To the Editor,

As of 2 April 2020, the worldwide pandemic of coronavirus disease (COVID-19) has affected more than 1,000,000 people and taken the lives of more than 50,000.1 Thousands of infected patients require intubation for prolonged mechanical ventilation as well as emergency surgical procedures under general anesthesia. Because the infection is transmitted through droplets (and possibly aerosols), optimal precautions must be used to prevent the spread of the virus when managing the airway,2 particularly during intubation and extubation. Herein, we describe a technique to potentially reduce contamination from secretions (droplets) and aerosols during intubation and extubation. It assumes that the operator is wearing the recommended personal protective equipment to reduce the risk of contamination, and that the patient is fully paralyzed.

Before starting the intubation process, an endotracheal tube (ETT) is prepared with the black plunger-end of a standard 20 mL syringe (Figure, panel A) attached to the distal connector as a covering cap. Using a large bore needle, a hole is made in the plunger end to allowing an intubating stylet to pass through it (Figure, panels B and C) thus preventing the spread of particles as the ETT enters the airway. During intubation, the covering cap remains in place (Figure, panel D). After inflating the ETT cuff, the stylet is partially removed while ensuring that the cap again remains in place (Figure, panel E). The ETT is then clamped and the stylet is fully removed along with the cap (Figure, panel F). Before connecting the HEPA N100 filter and the ventilatory circuit, the ETT connector is removed and a regular anesthesia face mask is placed over the ETT in preparation for extubation after emergence form anesthesia (Figure, panel G). The ETT connector is then reconnected (through a 2-cm hole in a clear plastic cover that is placed over the face) to the ETT, which is then connected to the ventilator circuit (with a filter). The ETT clamp is then removed before starting ventilation. In the ICU setting, this can be done in a similar fashion, but just hours before weaning when the patient is not triggering or is still paralyzed. In that case, one must remember to clamp the ETT prior to disconnecting from the ICU ventilator.

Figure
figure a

A step-by-step description of a method for safer intubation/extubation in COVID-19 patients. An endotracheal tube (ETT) is prepared (A) with the black plunger-end of a 20-mL syringe serving as a cap through which a 14G needle (B) is used to make a hole to allow a stylet (C) to be placed during intubation. The intubation process keeps the black cap in place until the ETT cuff is inflated and the ETT is clamped after removing the stylet halfway while keeping the cap in place (D–F). The ETT is then reconnected through the anesthesia mask (G). Prior to extubation, a suction catheter is placed in the mouth (depicted in a simulation mannequin) in preparation for extubation (H). Before connecting to the ventilator circuit, the anesthesia mask with a clear plastic drape placed over it is positioned (I). The plastic drape provides protection from contaminating particles coming out of the mouth on extubation. After exubation (J), the sealing action of the mask around the mouth and the suction catheter inside the mask prevents further contamination risk. The patient is then extubated and hand-assisted with the mask while the nasal prongs are already providing oxygen in preparation for transfer (K). A surgical mask is placed on the patent prior to transfer (L)

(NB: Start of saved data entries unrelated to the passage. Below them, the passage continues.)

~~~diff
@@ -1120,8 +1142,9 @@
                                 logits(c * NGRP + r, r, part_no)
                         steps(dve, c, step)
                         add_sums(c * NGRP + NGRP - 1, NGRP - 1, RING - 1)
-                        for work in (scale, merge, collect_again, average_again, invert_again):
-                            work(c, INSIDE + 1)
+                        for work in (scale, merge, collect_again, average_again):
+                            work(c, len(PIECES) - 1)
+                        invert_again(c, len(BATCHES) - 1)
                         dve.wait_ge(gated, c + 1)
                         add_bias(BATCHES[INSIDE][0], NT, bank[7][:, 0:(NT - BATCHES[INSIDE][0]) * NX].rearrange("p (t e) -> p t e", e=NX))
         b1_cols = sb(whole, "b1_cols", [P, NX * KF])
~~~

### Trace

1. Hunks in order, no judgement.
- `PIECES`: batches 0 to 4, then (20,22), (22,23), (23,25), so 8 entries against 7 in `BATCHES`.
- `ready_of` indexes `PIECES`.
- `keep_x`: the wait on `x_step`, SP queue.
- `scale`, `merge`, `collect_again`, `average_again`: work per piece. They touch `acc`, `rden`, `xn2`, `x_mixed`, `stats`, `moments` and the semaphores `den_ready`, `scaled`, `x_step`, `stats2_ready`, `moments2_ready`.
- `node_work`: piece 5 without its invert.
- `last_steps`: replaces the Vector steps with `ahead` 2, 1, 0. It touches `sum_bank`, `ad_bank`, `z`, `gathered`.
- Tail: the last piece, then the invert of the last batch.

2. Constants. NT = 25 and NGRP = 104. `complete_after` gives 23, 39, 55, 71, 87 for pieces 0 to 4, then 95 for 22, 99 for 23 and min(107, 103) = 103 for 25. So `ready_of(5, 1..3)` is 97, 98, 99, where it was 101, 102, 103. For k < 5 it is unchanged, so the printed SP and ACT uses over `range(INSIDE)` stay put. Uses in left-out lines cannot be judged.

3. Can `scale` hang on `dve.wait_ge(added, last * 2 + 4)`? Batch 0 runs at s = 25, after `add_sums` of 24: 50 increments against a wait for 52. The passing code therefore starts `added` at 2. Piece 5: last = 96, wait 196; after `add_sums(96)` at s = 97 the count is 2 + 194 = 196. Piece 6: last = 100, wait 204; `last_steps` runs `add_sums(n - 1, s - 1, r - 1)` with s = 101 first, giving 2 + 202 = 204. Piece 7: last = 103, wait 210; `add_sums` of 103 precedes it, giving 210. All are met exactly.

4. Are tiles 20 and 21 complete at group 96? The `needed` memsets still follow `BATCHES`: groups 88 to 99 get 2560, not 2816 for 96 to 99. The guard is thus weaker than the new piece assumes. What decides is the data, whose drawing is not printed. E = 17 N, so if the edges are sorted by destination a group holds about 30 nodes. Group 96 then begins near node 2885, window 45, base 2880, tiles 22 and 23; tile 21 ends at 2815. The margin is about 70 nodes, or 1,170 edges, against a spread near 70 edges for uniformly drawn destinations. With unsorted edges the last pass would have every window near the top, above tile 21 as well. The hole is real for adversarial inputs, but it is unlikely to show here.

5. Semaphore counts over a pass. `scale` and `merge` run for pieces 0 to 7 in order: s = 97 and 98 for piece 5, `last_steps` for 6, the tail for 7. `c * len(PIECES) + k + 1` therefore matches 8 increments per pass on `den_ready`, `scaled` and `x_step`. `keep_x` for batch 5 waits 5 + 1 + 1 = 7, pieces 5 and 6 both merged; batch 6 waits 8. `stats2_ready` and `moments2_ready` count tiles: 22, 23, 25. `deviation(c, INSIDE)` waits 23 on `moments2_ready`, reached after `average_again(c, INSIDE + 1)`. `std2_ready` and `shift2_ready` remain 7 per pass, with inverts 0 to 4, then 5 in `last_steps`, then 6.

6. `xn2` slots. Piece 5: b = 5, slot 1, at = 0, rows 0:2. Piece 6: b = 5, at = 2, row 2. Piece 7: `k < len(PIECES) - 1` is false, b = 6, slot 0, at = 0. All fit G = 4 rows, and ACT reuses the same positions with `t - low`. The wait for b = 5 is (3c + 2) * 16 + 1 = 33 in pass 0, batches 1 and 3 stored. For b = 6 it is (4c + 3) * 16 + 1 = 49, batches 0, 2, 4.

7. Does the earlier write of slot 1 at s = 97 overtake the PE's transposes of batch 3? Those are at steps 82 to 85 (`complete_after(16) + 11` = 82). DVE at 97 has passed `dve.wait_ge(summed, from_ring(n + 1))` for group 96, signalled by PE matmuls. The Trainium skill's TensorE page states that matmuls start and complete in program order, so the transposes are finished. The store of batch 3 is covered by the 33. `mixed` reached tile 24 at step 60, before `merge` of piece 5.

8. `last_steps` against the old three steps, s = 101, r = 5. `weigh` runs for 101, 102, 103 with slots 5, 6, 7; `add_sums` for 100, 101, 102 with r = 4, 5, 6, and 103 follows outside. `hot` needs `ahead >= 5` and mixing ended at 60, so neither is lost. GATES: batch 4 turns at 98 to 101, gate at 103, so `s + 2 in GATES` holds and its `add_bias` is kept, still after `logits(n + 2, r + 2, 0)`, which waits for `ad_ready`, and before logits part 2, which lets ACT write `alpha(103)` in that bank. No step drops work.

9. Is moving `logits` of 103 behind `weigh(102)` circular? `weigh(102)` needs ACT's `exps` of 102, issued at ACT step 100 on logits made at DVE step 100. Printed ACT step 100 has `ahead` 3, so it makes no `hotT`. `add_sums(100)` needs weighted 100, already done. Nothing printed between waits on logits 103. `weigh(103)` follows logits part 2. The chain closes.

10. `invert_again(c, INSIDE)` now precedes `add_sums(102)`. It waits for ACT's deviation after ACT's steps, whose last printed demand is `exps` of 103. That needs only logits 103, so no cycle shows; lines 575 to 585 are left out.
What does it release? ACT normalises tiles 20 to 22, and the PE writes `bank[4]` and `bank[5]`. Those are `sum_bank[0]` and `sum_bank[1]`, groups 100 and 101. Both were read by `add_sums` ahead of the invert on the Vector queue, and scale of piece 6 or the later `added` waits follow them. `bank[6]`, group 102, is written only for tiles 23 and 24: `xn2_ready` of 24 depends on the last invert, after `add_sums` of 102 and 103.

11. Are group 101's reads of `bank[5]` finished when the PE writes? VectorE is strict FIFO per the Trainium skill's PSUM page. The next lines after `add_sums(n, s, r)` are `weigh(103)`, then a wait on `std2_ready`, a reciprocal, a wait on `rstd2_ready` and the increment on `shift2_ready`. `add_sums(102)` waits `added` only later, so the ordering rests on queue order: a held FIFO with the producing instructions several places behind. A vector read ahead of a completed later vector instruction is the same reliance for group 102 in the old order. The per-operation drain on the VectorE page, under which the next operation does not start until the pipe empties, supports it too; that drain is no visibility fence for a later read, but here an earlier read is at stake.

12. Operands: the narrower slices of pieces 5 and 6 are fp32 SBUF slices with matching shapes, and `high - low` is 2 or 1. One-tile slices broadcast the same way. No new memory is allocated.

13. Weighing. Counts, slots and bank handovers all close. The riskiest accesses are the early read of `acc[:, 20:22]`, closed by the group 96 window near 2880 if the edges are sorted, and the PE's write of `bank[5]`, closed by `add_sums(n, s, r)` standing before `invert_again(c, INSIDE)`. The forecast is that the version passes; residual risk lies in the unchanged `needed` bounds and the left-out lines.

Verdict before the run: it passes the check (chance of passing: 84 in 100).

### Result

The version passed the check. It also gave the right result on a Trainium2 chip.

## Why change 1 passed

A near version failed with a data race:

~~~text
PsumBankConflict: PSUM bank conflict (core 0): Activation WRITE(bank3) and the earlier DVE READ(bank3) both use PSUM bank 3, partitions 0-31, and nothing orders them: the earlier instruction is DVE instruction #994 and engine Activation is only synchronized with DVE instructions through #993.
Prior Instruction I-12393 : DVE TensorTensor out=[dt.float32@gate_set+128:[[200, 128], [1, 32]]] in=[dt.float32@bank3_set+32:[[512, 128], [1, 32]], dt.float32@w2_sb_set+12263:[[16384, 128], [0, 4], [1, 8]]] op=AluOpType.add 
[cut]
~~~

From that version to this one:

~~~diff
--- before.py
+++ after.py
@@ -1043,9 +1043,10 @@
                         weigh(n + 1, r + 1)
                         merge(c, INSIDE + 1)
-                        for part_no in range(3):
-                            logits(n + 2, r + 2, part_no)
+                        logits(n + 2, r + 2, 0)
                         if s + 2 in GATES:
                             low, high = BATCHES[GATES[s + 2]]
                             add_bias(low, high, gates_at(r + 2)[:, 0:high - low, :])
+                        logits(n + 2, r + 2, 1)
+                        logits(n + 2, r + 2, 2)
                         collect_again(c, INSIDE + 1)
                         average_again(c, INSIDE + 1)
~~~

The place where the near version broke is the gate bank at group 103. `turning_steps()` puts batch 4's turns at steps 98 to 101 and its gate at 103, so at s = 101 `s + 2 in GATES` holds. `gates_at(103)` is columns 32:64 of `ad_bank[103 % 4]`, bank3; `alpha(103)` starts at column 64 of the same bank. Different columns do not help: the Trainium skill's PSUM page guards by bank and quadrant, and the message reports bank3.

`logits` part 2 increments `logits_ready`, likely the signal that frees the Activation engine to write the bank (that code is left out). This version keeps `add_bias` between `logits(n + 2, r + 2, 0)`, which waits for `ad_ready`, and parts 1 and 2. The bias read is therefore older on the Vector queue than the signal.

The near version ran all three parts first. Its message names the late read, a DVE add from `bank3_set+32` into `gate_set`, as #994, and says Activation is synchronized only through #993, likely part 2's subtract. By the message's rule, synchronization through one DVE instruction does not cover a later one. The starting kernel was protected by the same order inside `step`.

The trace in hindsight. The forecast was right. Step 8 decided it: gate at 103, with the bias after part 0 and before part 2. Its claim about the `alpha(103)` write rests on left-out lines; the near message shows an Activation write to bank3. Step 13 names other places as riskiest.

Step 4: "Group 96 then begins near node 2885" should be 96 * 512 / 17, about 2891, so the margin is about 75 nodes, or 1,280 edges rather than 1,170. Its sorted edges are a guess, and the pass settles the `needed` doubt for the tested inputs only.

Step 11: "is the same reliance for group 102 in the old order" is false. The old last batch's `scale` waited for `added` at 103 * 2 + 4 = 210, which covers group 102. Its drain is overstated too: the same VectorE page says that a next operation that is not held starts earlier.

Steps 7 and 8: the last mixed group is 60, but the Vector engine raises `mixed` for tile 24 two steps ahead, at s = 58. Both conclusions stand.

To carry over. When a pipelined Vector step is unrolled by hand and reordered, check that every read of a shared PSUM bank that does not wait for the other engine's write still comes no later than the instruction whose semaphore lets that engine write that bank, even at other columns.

Before extubation, and while the patient is still deeply anesthetized/paralyzed, the mouth can be suctioned of secretions as seen in the Figure, panel H. A regular surgical mask should then be placed on the patient’s chin and nasal prongs with low-flow oxygen should be applied for use after extubation. As the patient emerges, the anesthesia mask should be tightly sealing around the mouth (Figure, panel I) and a suction tube placed inside the mask on the side of the tube to aspirate any secretions and the air coming out of the airway while removing the ETT. When the patient is ready to extubate, the ETT is removed (Figure, panel J) while keeping the mask firmly on the face to protect from infection due to coughing. The plastic cover (Figure, panel K) can then be removed as needed when the patient is breathing and not coughing anymore, after which the circuit can be re-connected to the mask. As the patient further awakens and is ready to be transferred, the lower part of the face mask can be slightly lifted to allow a regular surgical mask to be slid in place prior to leaving the operating room (Figure, panel L).

The increased risk of healthcare provider infection must be addressed to keep the workforce intact during the fight against COVID-19.3 Airway manipulation is among the principal reasons anesthesiologists, nurses, and respiratory therapists are infected by the virus; however, these refinements in our intubating and extubating sequences may help in reducing the incidence of infection among them.